Ein Schlaftraining ist eine verhaltenstherapeutische Massnahme zur Konditionierung und entstammt der Tierdressur. Das Ziel ist es, dass ein Baby oder Kleinkind »lernt«, ohne fremde Hilfe ein- und durchzuschlafen. Es wird abends allein in sein Bettchen gelegt. Die Eltern dürfens, wenn es schreit, für jeweils zwei Minuten zu ihrem Kind gehen, sollen es aber nicht mehr aus seinem Bett herausnehmen. Diese Behandlung wird so lange durchgeführt, bis das Kind schläft. Der Begründer selbst verkündete, dass seine Methode der letzte Ausweg sein soll, bevor: »Eltern ihr Kind aus dem Fenster werfen.« Meine Herznerven!

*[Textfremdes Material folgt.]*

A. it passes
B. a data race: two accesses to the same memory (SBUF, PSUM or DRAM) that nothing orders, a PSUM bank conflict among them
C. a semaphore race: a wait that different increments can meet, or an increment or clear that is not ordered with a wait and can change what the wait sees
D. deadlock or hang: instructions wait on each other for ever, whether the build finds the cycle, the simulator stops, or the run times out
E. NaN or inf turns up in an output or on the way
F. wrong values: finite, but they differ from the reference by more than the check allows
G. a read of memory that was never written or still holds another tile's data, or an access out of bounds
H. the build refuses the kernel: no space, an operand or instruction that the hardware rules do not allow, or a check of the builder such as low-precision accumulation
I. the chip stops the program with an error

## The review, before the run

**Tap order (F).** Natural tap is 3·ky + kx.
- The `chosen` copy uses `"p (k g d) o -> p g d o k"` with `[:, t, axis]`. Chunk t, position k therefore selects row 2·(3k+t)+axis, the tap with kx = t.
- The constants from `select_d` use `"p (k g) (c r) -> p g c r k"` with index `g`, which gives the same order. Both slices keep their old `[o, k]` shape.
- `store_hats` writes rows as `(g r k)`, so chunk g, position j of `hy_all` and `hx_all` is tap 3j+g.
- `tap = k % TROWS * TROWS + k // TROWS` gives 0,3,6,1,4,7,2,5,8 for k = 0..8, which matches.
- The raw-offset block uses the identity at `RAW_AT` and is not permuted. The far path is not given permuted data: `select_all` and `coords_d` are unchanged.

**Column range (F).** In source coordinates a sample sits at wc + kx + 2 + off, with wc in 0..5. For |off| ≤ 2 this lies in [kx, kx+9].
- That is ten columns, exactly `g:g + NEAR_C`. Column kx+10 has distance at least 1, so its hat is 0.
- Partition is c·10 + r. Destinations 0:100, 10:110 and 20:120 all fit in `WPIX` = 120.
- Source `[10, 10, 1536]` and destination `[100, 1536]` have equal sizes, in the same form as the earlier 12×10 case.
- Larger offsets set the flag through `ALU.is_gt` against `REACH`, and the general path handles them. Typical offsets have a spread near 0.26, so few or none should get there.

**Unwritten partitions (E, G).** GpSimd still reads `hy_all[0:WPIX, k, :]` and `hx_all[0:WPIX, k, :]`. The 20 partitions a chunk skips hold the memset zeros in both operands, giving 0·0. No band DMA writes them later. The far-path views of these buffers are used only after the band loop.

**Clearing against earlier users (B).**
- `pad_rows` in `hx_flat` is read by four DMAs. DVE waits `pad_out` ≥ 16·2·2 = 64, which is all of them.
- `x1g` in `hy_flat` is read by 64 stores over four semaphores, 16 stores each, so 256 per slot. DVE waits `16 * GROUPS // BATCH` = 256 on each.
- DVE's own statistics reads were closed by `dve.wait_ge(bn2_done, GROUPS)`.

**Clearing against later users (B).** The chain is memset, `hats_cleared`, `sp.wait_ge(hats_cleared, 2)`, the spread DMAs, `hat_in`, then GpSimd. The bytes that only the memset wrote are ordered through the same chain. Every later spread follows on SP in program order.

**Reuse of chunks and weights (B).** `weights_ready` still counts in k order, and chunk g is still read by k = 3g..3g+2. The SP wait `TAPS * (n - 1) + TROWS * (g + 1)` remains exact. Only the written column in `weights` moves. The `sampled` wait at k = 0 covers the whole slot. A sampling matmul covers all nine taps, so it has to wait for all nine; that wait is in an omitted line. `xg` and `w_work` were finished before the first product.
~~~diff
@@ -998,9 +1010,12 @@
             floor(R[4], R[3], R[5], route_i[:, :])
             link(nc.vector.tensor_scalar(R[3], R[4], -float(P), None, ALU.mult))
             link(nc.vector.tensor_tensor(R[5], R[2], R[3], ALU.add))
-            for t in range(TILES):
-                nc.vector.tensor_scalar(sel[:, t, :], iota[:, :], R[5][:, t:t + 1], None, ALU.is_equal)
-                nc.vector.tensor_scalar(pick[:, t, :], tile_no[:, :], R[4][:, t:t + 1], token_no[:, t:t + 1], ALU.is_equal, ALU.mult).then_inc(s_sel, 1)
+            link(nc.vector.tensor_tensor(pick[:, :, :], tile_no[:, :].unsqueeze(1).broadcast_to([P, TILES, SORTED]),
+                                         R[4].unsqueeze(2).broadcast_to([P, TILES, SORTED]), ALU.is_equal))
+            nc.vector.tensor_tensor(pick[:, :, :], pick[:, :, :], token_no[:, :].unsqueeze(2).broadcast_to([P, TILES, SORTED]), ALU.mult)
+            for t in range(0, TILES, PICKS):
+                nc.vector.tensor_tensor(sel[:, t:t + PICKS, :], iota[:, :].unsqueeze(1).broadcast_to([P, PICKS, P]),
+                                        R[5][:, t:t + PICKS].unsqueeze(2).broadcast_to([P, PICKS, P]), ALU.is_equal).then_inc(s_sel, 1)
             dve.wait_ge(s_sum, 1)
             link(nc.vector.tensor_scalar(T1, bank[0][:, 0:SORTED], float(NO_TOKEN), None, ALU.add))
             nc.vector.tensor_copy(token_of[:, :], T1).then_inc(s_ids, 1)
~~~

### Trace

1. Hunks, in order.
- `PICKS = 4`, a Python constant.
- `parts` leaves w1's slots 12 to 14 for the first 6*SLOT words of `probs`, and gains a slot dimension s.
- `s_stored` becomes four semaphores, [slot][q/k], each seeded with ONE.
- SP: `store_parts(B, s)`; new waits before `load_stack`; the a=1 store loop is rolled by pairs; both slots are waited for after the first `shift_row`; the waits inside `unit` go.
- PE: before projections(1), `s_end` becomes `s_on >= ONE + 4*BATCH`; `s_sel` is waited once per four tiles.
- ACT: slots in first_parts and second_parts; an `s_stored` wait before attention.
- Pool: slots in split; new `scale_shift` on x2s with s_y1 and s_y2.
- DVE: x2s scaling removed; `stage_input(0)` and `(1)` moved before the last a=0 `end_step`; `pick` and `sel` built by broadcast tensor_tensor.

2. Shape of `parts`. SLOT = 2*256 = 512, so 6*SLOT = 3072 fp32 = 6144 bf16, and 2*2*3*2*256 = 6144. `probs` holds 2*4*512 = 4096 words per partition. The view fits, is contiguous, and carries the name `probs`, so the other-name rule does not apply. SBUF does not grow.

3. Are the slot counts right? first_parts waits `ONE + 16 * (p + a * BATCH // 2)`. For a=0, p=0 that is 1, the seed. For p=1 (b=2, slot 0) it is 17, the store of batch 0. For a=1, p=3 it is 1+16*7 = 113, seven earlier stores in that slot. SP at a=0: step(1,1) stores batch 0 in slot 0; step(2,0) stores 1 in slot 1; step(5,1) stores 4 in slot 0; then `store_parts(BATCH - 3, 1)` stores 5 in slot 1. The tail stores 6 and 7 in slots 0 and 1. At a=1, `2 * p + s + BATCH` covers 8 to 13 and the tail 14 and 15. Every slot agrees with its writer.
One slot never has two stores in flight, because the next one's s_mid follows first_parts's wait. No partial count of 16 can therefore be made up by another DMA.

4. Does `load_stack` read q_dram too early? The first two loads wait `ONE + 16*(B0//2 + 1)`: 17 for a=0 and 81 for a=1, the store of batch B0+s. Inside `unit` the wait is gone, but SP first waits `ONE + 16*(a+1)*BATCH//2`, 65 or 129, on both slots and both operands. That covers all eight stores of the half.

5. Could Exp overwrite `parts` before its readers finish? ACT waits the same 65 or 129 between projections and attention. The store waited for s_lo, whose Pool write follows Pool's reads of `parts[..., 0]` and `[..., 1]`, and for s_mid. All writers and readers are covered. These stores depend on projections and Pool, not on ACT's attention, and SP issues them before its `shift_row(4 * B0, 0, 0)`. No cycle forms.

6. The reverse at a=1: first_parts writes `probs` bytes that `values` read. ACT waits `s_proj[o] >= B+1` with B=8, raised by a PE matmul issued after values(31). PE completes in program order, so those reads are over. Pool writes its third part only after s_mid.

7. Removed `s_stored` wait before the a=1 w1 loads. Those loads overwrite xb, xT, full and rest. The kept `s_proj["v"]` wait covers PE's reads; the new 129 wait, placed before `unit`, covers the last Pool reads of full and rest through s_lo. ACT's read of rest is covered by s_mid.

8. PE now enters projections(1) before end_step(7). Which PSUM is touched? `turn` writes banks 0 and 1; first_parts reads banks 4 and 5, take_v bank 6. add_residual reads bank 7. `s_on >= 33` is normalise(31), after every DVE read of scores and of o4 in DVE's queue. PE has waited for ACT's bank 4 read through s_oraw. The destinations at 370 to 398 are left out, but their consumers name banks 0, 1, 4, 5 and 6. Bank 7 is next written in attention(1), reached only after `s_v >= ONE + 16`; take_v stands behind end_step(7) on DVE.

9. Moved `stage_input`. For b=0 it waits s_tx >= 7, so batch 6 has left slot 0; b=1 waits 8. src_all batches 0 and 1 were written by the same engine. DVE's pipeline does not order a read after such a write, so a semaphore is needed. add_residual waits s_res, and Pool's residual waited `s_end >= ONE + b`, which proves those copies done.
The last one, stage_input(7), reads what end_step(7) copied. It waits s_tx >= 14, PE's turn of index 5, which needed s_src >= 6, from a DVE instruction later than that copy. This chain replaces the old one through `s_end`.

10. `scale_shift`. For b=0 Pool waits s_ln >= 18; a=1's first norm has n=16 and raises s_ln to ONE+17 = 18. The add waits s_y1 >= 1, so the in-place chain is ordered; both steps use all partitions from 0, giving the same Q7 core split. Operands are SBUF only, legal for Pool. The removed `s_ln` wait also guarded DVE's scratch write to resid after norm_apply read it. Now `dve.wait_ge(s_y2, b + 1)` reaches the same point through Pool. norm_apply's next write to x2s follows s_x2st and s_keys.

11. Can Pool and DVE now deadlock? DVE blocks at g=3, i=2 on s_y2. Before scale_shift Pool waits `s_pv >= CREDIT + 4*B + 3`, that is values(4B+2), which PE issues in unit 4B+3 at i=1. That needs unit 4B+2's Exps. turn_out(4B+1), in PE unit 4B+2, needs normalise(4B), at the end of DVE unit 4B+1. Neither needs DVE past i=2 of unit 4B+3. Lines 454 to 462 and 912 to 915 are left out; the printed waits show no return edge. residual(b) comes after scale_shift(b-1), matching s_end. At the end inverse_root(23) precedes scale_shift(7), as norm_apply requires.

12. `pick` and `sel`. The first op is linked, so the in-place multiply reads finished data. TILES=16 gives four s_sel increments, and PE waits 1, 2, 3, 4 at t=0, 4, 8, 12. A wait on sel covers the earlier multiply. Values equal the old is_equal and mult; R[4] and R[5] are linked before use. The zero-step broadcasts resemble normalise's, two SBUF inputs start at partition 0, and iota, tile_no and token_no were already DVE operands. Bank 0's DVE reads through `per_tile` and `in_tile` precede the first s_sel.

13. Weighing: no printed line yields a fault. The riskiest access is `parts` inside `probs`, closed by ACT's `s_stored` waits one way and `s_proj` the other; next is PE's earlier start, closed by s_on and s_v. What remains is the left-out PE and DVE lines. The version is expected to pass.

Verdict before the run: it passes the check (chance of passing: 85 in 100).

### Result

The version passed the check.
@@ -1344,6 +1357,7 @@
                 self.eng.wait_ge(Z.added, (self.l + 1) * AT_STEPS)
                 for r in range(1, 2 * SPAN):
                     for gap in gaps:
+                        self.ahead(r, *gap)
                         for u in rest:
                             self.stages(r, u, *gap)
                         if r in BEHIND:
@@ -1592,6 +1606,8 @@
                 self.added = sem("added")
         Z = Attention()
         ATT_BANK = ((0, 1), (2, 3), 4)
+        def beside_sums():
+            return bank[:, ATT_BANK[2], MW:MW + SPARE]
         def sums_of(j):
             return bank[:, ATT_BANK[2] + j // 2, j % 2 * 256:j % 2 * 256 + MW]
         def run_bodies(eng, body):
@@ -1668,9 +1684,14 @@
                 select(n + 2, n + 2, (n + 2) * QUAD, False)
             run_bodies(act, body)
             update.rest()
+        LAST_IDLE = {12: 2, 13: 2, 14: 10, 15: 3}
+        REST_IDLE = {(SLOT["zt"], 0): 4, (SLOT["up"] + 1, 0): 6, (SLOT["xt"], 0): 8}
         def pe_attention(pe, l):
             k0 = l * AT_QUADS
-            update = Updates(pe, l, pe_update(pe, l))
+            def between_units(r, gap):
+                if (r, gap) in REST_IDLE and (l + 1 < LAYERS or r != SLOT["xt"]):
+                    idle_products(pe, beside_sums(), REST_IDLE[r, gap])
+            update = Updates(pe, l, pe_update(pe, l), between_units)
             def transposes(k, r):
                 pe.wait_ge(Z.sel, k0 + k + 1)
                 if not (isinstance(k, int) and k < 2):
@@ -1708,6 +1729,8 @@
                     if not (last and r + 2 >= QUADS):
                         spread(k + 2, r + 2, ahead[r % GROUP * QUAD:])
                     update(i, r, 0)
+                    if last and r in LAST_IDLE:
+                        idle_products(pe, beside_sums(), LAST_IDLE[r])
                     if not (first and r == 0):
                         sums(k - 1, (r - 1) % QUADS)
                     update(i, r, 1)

Ich halte es für völlig unmöglich, dass ein Säugling, der eben aus dem wohlig warmen Mutterbauchparadies katapultiert wurde, seine Eltern mit Absicht schikaniert. Der ist einfach neu auf der Welt und vermisst die Geborgenheit seiner vertrauten Umgebung und die Geräusche des Mutterleibes. Plötzlich klingt alles anders, es ist gleissend hell, man hat so komisches Stoffzeug am Leib, spürt sich selber kaum mehr und die Liegeposition ist auch ungewohnt. Also, wenn ich mir das so überlege – das ist doch zum Schreien! Dass Mama ihr Baby an sich nimmt, hat wohl weniger mit Verwöhnen zu tun als mit einem gesunden mütterlichen Instinkt.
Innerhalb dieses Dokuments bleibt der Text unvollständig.